SIZE SPECTRUM OF CELESTIAL BODIES

Scientific American, April 2000, had an article on “Brown Dwarfs”, also known as “failed stars”. These accumulations of matter from dust and gas clouds are not massive enough or hot enough to sustain nuclear fusion (hydrogen to helium) in their cores, and so do not shine brightly like stars, but emit only weak light from the energy liberated by their gravitational contraction, as well as some from deuterium fusion. .

Yet they are bigger than the solar planet Jupiter, our biggest, which also generates some internal heat. A minimum-size brown dwarf has a mass of about 13 Jupiters, while a minimum-size star would have a mass of about 75 Jupiters. Our Sun is 1000 times bigger than Jupiter.
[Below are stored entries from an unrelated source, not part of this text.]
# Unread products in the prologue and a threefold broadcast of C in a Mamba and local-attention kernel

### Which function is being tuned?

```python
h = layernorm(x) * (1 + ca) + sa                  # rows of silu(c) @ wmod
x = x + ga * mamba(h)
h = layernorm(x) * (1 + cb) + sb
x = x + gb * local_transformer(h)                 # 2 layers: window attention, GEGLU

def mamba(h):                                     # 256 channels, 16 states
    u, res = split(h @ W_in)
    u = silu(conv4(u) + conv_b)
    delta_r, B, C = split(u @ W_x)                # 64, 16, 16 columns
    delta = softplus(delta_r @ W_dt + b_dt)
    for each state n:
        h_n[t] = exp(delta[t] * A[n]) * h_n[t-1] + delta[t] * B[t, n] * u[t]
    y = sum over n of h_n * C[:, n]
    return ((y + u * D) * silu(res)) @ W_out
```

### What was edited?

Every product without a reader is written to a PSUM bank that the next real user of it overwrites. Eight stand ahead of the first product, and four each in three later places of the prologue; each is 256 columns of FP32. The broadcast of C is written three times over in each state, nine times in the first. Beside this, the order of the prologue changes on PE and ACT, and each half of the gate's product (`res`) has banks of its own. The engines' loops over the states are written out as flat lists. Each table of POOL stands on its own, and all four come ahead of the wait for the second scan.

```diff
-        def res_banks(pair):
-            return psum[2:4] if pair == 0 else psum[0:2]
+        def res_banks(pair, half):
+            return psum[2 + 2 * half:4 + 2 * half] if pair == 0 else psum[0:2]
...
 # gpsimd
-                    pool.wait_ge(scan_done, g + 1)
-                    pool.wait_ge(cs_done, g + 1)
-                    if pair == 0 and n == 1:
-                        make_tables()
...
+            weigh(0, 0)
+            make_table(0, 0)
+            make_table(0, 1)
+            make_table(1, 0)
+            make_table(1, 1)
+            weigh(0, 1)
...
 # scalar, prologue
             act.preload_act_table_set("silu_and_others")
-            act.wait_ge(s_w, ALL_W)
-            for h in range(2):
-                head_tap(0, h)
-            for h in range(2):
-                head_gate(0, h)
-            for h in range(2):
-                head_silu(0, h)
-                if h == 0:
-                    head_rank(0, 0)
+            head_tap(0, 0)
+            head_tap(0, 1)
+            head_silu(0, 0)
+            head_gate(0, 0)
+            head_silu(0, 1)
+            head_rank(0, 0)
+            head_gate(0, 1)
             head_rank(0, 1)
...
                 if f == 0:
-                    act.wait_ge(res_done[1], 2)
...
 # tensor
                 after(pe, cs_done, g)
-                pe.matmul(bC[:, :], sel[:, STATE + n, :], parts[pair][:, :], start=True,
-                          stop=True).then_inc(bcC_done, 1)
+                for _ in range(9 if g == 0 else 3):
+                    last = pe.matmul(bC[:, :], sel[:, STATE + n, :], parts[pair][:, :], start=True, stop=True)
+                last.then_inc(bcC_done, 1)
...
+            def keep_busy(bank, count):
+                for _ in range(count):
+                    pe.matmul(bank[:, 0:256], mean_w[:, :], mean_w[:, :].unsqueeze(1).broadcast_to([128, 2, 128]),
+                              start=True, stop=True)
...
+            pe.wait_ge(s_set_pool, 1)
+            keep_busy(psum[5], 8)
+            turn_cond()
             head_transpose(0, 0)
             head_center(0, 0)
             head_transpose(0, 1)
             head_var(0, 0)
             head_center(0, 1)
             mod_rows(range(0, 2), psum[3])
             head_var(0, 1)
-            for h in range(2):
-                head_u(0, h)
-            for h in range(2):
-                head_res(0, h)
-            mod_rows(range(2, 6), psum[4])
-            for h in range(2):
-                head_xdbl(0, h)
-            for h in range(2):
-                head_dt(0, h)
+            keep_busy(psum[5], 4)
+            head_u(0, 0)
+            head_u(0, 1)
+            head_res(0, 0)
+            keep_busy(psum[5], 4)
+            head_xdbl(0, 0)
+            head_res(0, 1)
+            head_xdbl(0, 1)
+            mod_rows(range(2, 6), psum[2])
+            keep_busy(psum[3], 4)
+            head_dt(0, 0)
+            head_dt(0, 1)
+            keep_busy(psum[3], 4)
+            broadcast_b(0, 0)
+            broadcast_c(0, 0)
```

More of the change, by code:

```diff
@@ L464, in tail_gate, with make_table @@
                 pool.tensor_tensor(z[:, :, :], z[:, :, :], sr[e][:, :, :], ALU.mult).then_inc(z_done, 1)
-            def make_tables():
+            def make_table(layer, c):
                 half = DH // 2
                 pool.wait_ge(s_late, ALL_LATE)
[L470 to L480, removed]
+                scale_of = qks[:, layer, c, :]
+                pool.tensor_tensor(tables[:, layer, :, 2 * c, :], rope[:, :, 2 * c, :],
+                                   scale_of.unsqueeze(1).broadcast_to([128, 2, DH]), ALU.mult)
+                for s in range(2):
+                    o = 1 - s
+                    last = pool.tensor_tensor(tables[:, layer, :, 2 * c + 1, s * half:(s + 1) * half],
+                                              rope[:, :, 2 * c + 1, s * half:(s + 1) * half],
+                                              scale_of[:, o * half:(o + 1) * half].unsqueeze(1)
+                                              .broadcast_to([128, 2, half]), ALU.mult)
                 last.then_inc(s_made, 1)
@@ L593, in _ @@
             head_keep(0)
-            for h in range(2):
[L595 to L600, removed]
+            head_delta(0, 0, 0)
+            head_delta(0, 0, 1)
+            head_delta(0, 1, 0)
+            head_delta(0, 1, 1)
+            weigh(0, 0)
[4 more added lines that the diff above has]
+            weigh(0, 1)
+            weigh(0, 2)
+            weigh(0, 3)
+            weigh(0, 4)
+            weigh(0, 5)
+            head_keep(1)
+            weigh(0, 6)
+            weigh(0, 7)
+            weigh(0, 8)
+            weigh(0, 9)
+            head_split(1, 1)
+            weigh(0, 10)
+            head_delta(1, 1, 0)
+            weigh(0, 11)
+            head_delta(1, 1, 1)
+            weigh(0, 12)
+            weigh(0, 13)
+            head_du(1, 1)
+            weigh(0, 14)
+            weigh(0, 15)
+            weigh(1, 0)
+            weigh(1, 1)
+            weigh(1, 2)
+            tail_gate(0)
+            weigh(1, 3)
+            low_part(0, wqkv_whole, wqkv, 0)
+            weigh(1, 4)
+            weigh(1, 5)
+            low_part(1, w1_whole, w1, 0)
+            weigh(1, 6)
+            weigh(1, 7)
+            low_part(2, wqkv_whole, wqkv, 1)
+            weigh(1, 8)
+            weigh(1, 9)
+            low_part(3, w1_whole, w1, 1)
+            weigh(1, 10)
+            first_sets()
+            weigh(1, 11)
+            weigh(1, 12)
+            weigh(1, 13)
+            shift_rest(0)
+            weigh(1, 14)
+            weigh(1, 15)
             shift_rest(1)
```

There now seems to be a continuous series of sizes in celestial objects, from an asteroid (which may have an irregular shape like a big rock, not even be spherical), to a satellite like our Moon, to a small stony planet like Earth or Mars, to a big gaseous planet like Jupiter, to a small brown dwarf like Gliese 229B, to a larger brown dwarf like Teide 1, to a red dwarf star like Gliese 229A, to a yellow star like the Sun, to a big blue star which lasts only a few million years, because of its fast production of energy.
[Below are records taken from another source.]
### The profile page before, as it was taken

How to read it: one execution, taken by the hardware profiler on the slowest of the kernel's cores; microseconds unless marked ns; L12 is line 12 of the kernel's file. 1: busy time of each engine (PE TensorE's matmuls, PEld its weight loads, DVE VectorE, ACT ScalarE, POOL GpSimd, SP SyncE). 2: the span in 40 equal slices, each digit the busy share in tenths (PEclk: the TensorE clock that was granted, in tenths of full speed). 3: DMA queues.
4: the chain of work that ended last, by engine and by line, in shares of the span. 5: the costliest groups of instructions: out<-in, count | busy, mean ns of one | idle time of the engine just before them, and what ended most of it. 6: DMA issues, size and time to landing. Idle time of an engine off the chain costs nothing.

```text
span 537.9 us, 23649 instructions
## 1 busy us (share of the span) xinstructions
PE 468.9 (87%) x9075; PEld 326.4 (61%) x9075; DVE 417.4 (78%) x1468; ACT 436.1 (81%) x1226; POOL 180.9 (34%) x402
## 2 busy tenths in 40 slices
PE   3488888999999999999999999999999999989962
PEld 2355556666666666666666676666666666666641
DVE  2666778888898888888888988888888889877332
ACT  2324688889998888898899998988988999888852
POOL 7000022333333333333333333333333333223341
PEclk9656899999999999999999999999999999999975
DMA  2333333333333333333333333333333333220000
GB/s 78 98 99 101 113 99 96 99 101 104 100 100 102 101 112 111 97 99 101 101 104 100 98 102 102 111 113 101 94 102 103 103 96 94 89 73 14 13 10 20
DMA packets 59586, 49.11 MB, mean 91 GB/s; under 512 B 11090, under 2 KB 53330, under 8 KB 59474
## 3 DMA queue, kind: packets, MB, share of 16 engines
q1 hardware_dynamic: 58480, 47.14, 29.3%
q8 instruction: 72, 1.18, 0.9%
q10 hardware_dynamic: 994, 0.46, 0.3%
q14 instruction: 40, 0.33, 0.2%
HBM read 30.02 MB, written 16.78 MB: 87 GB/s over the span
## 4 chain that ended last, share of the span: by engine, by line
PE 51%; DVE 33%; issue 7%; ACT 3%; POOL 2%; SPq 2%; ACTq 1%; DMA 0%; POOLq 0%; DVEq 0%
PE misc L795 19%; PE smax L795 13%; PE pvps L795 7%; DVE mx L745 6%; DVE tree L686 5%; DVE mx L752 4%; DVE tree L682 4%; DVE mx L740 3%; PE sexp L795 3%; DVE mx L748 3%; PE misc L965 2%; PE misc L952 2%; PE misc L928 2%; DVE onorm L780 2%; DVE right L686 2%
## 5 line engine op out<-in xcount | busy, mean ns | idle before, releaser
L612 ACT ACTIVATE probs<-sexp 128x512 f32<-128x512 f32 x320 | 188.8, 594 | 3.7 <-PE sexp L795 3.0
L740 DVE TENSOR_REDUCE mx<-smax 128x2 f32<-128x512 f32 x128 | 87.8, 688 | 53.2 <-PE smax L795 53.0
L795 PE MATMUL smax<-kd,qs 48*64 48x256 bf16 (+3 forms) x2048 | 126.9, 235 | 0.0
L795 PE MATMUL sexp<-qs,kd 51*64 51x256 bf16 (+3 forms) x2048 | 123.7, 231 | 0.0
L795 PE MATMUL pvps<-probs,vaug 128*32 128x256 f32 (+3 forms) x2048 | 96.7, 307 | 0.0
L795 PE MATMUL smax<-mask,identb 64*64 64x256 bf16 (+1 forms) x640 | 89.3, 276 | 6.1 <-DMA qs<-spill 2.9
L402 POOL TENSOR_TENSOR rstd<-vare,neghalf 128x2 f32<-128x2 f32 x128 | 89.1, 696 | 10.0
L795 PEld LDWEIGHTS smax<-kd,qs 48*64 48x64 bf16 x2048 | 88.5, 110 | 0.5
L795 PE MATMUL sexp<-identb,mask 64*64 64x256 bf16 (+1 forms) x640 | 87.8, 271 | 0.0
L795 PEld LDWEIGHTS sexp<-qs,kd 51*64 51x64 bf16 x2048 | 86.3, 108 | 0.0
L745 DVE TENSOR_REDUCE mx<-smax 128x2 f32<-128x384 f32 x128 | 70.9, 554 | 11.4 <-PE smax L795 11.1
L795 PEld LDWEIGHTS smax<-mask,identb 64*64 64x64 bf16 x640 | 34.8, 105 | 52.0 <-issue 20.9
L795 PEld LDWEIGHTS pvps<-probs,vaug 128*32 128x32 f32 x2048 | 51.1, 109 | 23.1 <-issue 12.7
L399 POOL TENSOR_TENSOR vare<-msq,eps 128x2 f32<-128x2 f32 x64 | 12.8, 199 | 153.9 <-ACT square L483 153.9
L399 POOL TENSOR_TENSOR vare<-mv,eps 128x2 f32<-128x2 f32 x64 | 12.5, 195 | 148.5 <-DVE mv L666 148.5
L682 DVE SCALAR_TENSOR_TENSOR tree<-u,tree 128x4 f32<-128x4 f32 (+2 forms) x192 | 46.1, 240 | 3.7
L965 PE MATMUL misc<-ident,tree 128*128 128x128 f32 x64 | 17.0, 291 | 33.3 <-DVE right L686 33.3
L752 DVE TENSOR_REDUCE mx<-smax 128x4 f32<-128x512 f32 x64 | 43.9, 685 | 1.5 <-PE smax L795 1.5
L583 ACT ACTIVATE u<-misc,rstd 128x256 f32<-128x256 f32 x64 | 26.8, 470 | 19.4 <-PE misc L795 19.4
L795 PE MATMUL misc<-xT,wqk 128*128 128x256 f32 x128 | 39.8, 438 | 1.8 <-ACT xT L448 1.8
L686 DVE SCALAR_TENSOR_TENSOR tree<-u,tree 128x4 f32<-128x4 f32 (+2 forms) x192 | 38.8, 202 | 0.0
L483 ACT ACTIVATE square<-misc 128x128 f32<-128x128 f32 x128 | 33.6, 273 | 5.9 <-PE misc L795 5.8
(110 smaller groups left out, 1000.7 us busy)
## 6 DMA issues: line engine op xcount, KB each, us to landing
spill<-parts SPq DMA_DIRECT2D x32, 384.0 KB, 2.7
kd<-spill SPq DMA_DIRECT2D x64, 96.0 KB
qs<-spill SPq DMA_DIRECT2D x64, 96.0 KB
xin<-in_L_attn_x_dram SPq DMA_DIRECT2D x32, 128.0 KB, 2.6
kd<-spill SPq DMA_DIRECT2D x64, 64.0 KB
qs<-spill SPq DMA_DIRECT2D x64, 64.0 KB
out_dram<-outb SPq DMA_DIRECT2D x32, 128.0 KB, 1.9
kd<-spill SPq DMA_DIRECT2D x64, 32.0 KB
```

As the picture accompanying the article shows, these objects differ in mass, radius, surface temperature, age, the presence or absence of nuclear reactions, presence or absence of lithium (only brown dwarfs have it, not stars), and whether they mix from surface to centre by convection or have a layered structure like Jupiter and smaller planets.

“Planets versus Brown Dwarfs”:

Is there a fundamental difference between the largest planets and the smallest brown dwarfs? The classical view is that planets form in a different way than brown dwarfs or stars do. Gas-giant planets are thought to build up from planetesimals — small rocky or icy bodies-amid a disk of gas and dust surrounding a star. Within a few million years these solid cores attract huge envelopes of gas.This model is based on our own solar system and predicts that all planets should be found in circular orbits around stars and that gas giant planets should travel in relatively distant orbits.
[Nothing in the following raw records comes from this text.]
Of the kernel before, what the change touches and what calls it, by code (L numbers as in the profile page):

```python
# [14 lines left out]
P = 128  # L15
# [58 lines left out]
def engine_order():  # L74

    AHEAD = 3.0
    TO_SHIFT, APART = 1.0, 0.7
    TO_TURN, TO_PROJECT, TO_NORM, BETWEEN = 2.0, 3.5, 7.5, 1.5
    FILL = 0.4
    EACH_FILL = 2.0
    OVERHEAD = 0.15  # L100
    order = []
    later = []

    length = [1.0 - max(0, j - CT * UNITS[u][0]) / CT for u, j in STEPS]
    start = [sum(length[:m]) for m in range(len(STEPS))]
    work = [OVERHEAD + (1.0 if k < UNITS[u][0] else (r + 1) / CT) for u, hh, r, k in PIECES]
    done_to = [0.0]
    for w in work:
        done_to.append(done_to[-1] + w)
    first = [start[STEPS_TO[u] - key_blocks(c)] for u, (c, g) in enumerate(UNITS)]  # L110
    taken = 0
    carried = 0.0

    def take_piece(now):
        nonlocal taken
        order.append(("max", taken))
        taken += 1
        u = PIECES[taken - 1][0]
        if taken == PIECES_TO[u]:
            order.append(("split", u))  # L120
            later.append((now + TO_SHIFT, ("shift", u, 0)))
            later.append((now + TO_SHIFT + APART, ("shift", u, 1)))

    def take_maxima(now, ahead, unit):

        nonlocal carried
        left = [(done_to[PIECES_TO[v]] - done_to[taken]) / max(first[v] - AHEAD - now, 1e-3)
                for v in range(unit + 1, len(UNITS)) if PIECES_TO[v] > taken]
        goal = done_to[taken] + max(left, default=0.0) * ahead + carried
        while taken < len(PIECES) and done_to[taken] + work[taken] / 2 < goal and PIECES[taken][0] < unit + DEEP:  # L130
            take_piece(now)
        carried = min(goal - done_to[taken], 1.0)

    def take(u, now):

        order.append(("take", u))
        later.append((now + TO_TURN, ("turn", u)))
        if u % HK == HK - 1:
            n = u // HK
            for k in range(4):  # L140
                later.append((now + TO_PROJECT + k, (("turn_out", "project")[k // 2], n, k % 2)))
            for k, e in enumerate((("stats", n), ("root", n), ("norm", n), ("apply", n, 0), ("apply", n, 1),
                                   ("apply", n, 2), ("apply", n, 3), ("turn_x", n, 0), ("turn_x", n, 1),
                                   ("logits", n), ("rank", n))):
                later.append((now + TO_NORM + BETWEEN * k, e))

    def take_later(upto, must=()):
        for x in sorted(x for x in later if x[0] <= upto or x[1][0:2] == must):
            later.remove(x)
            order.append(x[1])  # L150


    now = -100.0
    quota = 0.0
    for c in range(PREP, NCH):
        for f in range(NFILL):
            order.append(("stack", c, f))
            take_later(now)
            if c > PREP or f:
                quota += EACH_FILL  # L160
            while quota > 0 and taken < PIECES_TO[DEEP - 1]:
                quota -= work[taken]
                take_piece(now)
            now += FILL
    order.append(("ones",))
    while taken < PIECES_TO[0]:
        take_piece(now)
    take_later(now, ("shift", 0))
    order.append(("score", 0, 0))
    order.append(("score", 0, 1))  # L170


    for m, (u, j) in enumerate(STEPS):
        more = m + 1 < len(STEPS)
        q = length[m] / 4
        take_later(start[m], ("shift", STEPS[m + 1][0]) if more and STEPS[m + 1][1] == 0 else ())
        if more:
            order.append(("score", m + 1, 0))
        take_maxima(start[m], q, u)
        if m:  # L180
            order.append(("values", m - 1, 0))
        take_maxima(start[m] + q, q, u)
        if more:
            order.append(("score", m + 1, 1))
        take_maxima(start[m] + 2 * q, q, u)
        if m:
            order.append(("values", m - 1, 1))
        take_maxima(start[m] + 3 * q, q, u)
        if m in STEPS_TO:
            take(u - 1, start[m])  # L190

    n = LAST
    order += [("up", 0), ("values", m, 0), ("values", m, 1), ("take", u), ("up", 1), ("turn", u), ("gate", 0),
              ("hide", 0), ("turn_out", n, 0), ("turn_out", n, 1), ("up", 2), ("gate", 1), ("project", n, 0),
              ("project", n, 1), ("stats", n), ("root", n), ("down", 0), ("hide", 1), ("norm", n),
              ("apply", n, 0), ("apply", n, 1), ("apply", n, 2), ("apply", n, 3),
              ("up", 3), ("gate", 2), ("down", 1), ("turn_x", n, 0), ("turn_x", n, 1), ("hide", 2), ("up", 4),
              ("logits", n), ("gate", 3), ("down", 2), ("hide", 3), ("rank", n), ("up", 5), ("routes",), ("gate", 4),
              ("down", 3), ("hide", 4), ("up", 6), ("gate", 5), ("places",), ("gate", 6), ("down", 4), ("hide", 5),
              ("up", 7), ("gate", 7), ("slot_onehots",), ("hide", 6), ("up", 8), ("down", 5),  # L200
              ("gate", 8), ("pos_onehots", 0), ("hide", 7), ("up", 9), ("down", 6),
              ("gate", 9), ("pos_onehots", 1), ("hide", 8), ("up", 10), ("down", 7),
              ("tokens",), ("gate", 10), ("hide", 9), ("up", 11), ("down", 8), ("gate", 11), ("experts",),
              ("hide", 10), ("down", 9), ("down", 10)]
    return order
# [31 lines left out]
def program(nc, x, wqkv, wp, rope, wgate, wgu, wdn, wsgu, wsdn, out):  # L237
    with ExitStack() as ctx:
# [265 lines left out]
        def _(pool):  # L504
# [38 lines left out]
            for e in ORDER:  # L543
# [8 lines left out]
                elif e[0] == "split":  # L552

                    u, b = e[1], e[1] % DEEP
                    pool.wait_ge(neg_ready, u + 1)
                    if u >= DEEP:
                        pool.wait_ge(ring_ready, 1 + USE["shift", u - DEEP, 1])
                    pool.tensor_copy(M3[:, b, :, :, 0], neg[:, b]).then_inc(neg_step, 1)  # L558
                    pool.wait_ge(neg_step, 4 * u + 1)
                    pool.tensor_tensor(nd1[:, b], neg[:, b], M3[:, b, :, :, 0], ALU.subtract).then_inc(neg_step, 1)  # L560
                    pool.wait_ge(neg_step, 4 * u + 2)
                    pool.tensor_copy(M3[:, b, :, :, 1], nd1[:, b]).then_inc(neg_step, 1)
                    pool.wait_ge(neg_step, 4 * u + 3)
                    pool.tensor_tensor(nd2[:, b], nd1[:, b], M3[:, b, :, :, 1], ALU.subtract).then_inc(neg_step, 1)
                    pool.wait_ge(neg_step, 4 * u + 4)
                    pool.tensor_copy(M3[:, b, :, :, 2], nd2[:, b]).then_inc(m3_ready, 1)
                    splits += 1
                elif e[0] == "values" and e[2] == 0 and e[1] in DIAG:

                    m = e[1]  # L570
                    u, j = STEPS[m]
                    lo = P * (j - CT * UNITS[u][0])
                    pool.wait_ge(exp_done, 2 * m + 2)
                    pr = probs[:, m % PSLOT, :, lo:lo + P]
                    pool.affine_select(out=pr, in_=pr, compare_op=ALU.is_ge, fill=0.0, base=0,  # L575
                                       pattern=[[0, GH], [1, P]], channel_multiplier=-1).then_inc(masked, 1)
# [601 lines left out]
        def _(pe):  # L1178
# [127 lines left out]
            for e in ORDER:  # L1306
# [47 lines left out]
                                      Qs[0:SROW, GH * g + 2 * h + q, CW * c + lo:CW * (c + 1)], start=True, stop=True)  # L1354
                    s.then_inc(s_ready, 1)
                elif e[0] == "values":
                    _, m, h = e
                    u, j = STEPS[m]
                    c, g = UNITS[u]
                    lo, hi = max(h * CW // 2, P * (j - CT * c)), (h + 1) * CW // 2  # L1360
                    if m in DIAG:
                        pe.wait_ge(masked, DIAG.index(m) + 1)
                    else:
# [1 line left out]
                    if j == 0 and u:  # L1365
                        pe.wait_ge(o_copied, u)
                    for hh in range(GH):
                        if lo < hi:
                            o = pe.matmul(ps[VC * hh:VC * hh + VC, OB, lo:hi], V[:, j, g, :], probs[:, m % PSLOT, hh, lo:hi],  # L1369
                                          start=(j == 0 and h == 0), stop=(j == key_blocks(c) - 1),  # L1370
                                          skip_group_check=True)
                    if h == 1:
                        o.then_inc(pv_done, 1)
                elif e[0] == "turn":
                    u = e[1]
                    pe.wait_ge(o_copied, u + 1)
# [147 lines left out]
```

These expectations have been shattered by the discovery of the first extrasolar giant planets. Most of these bodies have been found in close orbits, and most travel in eccentric ovals rather than in circles. Some theorists have even predicted the existence of lone planets, thrown out of their stellar systems by orbital interactions with sibling planets. This makes it very hard for observers to distinguish planets from brown dwarfs on the basis of how or where they formed or what their current location and motion is. We can find brown dwarfs by themselves or as orbital companions to stars or even other brown dwarfs. The same may be true for giant planets.

An alternative view is gaining adherents: to distinguish between planets and brown dwarfs based on whether the object has ever managed to produce any nuclear fusion reactions. In this view, the dividing line is set at about 13 Jupiter-masses. Above that mass, deuterium fusion occurs in the object. The fact that brown dwarfs seem to be less common than planets-at least as companions to more massive stars-suggests that the two types of objects may form by different mechanisms. A mass-based distinction, however, is much easier to observe. -G.B.